REQUIREMENT:
From the entries below, report how many lines contain the string "steady". Only the number is wanted.

Items from a dataset
++++++++++

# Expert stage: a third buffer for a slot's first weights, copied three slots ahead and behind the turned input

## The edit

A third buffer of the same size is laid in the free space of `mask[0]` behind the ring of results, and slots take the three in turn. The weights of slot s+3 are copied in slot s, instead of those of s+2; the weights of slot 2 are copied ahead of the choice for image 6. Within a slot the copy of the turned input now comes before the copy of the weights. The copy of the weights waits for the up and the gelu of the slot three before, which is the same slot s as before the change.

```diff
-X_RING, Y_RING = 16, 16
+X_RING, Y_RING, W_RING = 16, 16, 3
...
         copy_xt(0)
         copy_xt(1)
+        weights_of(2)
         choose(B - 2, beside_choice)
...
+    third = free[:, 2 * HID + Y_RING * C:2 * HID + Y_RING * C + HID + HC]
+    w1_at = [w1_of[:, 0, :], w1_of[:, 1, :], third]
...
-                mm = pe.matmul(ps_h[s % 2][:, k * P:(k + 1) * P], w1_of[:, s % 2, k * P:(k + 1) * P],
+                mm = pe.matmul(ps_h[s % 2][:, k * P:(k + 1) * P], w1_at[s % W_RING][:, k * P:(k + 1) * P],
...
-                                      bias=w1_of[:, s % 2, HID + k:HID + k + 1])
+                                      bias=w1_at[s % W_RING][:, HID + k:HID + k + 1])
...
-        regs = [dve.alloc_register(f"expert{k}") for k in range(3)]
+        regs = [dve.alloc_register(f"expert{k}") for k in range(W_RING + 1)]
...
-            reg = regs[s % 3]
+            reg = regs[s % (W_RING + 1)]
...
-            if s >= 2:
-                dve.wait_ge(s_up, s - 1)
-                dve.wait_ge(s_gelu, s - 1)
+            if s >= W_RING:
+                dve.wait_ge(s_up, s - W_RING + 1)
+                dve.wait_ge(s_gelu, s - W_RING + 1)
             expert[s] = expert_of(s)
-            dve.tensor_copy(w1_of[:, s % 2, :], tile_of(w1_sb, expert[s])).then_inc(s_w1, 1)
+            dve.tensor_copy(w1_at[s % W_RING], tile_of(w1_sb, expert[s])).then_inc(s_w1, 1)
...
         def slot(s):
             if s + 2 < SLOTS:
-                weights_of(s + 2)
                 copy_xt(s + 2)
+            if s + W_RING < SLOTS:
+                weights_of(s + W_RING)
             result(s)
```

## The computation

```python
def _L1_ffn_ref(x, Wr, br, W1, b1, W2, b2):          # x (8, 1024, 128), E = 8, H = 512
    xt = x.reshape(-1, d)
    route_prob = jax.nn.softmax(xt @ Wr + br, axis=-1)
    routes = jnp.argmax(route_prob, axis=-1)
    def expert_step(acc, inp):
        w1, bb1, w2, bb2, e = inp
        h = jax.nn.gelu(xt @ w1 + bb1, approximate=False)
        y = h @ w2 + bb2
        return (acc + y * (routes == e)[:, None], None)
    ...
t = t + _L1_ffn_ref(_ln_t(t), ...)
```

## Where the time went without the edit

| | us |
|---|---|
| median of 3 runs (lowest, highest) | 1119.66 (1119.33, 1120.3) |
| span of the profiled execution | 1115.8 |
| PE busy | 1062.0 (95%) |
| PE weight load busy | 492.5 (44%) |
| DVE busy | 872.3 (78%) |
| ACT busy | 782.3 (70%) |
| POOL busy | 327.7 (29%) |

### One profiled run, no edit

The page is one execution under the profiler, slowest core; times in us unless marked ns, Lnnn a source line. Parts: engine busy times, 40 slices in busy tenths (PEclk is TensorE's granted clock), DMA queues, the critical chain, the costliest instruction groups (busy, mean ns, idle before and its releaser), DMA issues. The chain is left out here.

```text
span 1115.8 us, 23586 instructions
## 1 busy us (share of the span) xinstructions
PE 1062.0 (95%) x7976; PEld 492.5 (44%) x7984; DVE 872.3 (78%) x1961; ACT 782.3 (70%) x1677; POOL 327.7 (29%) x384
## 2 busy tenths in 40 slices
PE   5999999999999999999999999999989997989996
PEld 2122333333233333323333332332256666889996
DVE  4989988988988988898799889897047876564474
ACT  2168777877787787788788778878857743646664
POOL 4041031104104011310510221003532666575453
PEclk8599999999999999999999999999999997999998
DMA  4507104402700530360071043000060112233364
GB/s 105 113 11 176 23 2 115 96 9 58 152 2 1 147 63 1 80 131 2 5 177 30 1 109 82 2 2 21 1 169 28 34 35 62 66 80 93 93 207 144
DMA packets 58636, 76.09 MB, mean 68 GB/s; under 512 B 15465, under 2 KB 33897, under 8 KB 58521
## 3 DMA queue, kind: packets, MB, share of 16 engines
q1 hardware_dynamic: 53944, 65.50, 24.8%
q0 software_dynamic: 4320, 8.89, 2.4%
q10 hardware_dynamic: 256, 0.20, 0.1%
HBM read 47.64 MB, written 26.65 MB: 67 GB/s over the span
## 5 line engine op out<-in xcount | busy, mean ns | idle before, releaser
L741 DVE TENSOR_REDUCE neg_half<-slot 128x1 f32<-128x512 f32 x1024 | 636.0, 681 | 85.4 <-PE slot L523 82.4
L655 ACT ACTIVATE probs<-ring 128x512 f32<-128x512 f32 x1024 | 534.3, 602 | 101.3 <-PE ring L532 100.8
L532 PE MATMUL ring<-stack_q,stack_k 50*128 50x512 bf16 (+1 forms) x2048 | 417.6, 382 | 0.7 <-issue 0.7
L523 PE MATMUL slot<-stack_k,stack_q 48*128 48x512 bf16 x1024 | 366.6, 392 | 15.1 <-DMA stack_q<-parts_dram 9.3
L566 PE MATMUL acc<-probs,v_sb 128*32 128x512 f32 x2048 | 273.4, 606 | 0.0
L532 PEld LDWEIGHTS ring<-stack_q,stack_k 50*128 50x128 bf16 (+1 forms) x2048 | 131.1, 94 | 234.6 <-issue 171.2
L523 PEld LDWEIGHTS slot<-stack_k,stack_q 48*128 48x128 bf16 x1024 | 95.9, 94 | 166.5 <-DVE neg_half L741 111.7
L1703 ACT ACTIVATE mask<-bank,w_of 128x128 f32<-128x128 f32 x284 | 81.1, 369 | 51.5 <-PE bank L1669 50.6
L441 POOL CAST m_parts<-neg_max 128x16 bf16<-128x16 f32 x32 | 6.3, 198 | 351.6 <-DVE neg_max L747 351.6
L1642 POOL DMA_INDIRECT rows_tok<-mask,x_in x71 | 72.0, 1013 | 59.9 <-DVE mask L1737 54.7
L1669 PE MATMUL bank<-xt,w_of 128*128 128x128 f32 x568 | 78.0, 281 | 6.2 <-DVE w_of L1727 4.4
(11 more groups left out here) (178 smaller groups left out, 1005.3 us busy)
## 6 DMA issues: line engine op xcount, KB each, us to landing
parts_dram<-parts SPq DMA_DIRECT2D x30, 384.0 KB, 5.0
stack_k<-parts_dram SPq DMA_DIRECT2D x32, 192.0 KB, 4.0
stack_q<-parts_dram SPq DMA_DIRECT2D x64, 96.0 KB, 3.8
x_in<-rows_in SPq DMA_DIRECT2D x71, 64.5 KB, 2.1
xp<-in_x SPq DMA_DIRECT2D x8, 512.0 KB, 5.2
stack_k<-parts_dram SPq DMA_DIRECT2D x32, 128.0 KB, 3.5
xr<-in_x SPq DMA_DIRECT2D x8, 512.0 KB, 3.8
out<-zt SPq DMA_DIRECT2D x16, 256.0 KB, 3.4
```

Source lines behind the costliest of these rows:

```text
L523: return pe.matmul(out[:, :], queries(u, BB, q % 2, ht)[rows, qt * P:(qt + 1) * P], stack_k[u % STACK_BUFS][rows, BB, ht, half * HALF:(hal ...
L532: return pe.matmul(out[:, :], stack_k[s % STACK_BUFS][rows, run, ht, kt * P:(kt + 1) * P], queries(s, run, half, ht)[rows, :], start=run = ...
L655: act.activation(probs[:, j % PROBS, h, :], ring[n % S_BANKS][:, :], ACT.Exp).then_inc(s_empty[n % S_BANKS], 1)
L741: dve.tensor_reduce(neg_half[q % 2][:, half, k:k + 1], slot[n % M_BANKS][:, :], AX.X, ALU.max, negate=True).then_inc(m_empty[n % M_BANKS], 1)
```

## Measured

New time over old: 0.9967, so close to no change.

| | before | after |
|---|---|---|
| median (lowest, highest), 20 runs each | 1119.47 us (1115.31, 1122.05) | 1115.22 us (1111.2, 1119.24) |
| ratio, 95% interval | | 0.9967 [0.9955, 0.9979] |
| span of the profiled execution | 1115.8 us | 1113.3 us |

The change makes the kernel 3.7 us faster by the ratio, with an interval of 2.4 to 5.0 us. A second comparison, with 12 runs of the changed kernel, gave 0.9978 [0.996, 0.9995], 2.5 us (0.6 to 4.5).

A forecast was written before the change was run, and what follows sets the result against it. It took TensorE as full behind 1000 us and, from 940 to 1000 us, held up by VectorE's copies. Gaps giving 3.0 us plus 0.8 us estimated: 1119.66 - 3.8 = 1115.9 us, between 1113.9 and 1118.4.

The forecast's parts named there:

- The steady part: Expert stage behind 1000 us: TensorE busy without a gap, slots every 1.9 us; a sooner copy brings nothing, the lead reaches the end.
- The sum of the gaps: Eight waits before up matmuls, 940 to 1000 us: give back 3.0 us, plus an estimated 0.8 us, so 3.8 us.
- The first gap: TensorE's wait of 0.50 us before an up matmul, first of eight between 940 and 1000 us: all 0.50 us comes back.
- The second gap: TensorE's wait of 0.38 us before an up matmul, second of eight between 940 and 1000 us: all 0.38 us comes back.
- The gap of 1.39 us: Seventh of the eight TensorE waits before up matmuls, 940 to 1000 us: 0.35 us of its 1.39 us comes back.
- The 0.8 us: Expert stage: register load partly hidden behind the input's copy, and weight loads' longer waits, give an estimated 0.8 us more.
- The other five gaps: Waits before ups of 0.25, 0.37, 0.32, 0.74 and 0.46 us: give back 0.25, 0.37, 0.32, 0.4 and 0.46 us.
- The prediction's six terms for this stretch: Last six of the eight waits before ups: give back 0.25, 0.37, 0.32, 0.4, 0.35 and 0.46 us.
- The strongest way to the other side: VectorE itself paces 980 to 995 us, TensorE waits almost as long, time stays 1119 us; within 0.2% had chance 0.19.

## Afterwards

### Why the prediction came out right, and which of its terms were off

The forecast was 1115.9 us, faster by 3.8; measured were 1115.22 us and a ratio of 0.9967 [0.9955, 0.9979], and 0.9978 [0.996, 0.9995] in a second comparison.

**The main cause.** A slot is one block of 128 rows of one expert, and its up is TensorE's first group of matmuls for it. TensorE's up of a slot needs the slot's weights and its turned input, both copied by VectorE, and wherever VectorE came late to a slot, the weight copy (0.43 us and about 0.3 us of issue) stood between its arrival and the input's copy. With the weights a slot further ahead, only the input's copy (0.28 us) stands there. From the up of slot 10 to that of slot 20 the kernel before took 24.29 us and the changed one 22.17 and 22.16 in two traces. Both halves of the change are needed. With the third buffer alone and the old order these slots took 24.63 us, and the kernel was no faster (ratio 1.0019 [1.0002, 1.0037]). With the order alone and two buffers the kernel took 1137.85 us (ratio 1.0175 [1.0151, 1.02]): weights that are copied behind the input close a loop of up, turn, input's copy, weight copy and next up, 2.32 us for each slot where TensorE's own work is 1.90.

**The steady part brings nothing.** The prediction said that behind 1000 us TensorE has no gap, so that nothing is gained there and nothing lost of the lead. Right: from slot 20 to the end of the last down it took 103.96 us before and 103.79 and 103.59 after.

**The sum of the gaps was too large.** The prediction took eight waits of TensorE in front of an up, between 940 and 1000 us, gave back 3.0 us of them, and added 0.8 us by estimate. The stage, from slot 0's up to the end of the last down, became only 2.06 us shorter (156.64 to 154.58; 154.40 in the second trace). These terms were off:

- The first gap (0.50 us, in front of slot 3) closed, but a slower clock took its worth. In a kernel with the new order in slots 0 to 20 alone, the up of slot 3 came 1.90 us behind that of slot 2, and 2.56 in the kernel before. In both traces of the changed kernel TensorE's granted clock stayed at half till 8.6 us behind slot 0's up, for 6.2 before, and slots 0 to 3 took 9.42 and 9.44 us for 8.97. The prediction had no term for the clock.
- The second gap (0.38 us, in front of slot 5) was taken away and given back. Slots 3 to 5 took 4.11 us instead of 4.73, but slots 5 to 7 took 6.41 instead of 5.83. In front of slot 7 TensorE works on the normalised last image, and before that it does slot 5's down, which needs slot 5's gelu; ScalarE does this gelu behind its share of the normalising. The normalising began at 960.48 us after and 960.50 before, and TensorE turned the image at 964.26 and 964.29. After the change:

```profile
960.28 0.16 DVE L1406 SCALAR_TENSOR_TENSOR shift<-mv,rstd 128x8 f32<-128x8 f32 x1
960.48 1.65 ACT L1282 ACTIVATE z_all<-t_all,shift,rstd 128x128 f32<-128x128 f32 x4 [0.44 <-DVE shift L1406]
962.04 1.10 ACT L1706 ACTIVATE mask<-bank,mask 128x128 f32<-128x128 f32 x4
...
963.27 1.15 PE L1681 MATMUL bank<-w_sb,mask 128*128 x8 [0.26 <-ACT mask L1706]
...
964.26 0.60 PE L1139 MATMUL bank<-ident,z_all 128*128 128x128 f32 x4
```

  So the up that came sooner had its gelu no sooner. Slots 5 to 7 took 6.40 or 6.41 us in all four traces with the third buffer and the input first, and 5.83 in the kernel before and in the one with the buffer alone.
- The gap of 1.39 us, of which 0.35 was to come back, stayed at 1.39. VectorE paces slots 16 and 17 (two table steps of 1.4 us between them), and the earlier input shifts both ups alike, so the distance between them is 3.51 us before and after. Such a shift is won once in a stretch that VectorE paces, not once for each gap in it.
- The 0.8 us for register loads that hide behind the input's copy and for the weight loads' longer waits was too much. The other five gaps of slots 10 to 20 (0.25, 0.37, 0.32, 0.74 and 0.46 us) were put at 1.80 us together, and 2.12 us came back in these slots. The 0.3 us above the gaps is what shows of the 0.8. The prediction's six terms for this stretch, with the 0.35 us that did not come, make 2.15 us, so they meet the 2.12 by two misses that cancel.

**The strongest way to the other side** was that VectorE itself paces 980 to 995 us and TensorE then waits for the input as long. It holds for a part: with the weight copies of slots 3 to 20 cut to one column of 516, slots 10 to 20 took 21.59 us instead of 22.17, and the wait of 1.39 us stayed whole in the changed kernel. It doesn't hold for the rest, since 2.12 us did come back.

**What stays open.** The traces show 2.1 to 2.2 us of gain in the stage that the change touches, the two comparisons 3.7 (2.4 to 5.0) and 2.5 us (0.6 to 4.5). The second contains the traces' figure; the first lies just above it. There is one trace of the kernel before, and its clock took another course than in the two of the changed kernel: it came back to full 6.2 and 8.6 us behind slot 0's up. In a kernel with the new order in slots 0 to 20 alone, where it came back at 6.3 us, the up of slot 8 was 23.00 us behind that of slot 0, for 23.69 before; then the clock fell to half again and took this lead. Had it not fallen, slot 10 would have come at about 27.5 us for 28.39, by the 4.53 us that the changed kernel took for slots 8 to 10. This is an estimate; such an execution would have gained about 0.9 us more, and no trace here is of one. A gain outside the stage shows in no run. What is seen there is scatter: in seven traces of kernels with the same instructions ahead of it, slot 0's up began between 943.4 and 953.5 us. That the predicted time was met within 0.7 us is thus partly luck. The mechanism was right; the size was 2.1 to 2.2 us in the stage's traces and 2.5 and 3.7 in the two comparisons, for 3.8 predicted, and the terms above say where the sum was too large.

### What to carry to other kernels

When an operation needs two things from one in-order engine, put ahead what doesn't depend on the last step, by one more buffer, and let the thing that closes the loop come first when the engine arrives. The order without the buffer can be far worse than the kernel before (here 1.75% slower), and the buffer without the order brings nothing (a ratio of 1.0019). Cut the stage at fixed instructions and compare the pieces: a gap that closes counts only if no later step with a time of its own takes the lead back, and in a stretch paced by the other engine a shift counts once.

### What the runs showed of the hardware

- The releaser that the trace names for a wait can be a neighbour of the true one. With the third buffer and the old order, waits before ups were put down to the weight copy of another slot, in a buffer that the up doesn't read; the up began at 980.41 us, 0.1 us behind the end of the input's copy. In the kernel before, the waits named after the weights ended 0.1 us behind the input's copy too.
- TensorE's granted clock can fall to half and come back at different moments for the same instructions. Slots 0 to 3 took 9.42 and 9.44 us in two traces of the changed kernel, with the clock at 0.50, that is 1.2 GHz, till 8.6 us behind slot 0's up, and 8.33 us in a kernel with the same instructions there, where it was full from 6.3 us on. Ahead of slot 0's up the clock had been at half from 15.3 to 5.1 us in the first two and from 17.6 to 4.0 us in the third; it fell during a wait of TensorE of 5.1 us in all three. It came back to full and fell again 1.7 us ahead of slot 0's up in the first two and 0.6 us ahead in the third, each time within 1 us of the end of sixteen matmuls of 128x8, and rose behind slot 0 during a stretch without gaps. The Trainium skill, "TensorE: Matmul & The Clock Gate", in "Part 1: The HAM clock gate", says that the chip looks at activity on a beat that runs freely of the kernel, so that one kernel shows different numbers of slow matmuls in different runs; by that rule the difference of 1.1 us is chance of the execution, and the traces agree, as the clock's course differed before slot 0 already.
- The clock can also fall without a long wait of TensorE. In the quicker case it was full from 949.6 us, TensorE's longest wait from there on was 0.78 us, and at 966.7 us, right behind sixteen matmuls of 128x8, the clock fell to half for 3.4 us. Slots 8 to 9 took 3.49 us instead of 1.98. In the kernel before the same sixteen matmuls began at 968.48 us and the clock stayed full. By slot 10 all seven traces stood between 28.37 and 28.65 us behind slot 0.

++++++++++

RESULT:
2